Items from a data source
::::::

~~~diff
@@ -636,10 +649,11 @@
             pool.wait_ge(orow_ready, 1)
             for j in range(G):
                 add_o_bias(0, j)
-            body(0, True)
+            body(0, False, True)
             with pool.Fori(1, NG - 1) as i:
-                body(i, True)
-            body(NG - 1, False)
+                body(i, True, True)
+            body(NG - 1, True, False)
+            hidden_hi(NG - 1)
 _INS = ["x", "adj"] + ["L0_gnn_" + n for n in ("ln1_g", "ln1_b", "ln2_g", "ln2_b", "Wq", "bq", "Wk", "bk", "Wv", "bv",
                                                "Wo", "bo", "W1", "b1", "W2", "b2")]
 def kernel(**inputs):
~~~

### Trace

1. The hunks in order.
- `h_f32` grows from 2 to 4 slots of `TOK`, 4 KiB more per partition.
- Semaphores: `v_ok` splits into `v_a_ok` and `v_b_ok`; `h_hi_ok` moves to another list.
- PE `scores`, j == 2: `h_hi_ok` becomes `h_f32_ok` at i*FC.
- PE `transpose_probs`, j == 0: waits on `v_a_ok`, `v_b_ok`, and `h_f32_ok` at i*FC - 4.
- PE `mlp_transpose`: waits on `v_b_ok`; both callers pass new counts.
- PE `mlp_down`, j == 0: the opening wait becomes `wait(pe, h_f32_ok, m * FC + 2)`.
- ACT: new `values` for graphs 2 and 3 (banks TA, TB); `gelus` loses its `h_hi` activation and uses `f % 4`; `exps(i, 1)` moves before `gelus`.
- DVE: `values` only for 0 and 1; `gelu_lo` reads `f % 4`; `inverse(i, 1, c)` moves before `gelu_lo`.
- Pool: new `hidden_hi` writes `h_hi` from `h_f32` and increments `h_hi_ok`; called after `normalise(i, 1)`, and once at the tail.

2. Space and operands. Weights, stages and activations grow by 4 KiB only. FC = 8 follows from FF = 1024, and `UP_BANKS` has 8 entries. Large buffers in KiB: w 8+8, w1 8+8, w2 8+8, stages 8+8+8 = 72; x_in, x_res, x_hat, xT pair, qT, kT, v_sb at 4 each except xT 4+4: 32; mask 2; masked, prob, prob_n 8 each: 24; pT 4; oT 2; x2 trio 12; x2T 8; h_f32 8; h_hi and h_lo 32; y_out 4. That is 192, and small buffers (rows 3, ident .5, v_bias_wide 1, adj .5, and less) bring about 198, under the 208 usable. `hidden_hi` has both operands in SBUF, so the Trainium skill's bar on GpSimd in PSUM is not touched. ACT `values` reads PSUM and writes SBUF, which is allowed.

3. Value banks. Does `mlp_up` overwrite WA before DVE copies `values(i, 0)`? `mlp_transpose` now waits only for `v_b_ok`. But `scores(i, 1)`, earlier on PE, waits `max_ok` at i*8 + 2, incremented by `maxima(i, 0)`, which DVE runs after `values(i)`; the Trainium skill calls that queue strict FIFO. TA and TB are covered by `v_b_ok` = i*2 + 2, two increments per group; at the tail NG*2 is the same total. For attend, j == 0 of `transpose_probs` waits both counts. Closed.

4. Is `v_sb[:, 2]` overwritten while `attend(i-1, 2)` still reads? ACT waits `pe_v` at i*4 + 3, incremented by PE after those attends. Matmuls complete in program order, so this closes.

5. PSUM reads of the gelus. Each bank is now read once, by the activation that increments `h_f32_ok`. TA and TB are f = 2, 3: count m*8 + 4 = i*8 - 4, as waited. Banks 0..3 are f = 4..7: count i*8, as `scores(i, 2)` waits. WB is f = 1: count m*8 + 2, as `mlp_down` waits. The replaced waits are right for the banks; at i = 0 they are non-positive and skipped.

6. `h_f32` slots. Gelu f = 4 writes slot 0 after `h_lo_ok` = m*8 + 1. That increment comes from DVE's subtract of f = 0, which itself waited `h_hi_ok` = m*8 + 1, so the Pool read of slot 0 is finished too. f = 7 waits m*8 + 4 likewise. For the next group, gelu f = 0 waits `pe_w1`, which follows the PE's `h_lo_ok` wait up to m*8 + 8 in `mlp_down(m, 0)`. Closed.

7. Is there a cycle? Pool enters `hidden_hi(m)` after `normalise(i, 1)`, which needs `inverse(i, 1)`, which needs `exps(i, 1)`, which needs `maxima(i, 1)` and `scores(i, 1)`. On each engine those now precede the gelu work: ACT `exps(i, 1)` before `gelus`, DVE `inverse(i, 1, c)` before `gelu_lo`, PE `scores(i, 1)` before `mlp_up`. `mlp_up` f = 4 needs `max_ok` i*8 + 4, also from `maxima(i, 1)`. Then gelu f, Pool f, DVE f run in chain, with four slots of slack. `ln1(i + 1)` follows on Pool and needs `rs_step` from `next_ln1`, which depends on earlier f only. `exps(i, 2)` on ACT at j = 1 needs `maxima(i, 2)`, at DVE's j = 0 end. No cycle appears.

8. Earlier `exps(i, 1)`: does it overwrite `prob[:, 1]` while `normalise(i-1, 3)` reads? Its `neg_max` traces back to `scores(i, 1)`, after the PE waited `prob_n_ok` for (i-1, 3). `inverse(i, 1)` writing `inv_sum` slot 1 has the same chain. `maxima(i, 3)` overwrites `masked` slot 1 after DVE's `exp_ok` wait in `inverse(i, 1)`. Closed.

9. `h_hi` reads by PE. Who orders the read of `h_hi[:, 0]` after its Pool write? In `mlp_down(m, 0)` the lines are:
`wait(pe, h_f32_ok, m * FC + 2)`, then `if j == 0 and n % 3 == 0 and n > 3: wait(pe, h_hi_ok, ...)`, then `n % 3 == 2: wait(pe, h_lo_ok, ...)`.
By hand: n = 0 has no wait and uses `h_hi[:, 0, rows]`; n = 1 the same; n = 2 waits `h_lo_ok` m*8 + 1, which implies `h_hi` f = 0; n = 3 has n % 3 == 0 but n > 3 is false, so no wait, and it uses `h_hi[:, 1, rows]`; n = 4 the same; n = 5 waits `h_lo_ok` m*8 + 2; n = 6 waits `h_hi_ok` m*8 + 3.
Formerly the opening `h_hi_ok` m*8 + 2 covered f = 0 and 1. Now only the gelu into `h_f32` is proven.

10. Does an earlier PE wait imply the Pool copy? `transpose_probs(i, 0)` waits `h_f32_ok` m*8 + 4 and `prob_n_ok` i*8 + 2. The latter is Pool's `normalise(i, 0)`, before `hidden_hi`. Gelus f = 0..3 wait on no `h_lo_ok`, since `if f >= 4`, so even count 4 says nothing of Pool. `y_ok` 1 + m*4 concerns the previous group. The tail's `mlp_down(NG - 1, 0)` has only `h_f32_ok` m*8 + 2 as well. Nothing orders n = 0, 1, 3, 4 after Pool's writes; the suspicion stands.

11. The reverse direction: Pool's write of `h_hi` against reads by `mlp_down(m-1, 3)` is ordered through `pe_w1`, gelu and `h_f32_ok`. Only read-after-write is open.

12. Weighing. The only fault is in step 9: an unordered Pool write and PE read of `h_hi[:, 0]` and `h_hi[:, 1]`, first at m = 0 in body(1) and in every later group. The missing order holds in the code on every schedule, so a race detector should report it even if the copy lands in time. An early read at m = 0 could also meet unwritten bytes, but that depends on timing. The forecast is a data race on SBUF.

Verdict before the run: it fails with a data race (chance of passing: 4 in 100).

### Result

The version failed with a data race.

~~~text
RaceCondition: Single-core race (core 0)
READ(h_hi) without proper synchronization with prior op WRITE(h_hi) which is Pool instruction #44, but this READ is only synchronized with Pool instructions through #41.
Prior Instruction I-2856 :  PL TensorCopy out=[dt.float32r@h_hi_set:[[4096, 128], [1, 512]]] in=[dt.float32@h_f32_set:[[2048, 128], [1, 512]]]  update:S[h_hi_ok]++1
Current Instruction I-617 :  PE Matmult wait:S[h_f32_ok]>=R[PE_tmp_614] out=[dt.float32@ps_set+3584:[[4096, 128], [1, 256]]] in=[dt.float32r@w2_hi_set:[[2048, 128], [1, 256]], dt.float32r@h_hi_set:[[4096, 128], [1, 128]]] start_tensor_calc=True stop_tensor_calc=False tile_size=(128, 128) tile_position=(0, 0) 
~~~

::::::

What is required
Write out each line of the data that holds the string "moves".

Response below
- Semaphores: `v_ok` splits into `v_a_ok` and `v_b_ok`; `h_hi_ok` moves to another list.
- ACT: new `values` for graphs 2 and 3 (banks TA, TB); `gelus` loses its `h_hi` activation and uses `f % 4`; `exps(i, 1)` moves before `gelus`.
- DVE: `values` only for 0 and 1; `gelu_lo` reads `f % 4`; `inverse(i, 1, c)` moves before `gelu_lo`.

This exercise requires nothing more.